This repository contains mini and full capstones for Practera data science modules.
Open the interactive JupyterLite environment (no install required):
Everything runs in your browser via Pyodide — no server, no setup, no accounts.
| Capstone | Notebook | Direct Link |
|---|---|---|
| Exploratory Data Analysis | practera/eda/task.ipynb |
Open |
| Data Cleaning | practera/cleaning/task.ipynb |
Open |
| Clustering | practera/clustering/task.ipynb |
Open |
| Regression | practera/regression/task.ipynb |
Open |
| Capstone | Notebook | Direct Link |
|---|---|---|
| NYC Water Project 1 | skillsbuild/sustainability/nyc_water_project_1.ipynb |
Open |
| NYC Water Project 2 | skillsbuild/sustainability/nyc_water_project_2.ipynb |
Open |
This repo uses JupyterLite to serve a full Jupyter environment as a static site on GitHub Pages. On every push to trunk, a GitHub Action builds the site and deploys it.

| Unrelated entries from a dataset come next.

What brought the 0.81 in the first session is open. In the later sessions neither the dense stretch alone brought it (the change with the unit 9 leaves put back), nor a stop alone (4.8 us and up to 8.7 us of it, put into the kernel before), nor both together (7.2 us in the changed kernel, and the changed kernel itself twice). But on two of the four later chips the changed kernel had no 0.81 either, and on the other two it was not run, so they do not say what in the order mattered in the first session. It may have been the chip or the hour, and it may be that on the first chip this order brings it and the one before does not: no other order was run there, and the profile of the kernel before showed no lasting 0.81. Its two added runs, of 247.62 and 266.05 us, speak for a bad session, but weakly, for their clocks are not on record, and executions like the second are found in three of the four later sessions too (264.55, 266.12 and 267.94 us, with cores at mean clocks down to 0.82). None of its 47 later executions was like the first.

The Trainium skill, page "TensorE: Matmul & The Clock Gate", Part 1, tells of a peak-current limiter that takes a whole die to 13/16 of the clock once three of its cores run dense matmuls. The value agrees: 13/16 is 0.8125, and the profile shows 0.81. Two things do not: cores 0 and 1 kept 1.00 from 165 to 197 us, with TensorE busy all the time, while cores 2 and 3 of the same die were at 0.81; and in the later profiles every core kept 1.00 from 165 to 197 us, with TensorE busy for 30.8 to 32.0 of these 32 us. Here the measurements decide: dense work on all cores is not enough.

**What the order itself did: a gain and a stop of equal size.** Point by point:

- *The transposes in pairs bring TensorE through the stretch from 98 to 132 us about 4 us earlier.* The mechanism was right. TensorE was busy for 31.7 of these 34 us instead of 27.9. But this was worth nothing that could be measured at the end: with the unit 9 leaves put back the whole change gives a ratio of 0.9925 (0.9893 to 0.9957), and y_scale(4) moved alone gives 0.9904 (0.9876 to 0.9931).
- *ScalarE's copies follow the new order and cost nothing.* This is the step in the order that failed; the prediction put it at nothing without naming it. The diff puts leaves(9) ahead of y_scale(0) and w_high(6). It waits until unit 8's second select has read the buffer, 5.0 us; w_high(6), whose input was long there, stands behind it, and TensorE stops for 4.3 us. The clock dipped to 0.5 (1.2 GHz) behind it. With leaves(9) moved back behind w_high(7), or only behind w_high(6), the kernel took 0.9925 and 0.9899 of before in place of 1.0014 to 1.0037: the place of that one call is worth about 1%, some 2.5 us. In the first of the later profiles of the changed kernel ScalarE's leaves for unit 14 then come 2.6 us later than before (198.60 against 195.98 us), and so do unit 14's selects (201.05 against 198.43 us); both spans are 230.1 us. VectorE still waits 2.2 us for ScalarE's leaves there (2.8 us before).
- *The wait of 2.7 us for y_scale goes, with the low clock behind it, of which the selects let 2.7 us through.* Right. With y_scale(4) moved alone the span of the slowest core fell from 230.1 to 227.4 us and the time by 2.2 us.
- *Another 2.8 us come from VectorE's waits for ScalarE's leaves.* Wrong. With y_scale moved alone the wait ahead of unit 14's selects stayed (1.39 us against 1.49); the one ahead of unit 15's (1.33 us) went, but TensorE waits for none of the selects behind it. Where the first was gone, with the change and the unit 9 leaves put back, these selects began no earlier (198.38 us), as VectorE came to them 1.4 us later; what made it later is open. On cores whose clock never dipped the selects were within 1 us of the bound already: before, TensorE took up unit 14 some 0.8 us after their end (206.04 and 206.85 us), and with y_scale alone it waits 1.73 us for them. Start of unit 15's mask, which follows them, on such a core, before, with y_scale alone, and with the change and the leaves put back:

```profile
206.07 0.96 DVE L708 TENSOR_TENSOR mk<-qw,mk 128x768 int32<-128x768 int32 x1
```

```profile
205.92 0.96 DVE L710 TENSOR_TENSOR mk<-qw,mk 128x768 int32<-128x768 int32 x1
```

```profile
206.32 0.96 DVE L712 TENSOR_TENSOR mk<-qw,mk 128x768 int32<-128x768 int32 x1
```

Packages available in the Pyodide kernel include pandas, numpy, matplotlib, scikit-learn, scipy, and statsmodels. Additional pure-Python packages (like plotly) can be installed at runtime via %pip install.
- Google Sheets notebook (
practera/eda/task_gsheets.ipynb) is excluded — it requires server-side Google API credentials which aren't available in a browser environment. - NYC Water notebooks fetch data from the NYC Open Data API. Pyodide supports HTTP fetch, but
pd.read_json(url)may need to usepyodide.http.open_url()instead. The local fallback fileproject_2_data.jsonis included. - Excel files referenced by the cleaning and clustering notebooks (
test_data.xlsx,processed_data.xlsx,mainstream_media.xlsx) are not in this repo and were previously provided externally. - First load takes 10-20 seconds as Pyodide downloads and initializes in your browser. Subsequent visits are faster due to browser caching.
To build the JupyterLite site locally:
pip install -r requirements.txt
mkdir -p content
cp -r practera content/
cp -r skillsbuild content/
jupyter lite build --contents content --output-dir distThen serve dist/ with any static file server:
python -m http.server -d dist 8000This repo previously used BinderHub + nbgitpuller via intersective/binder-base. That approach has been replaced with JupyterLite for a lighter-weight, zero-infrastructure solution.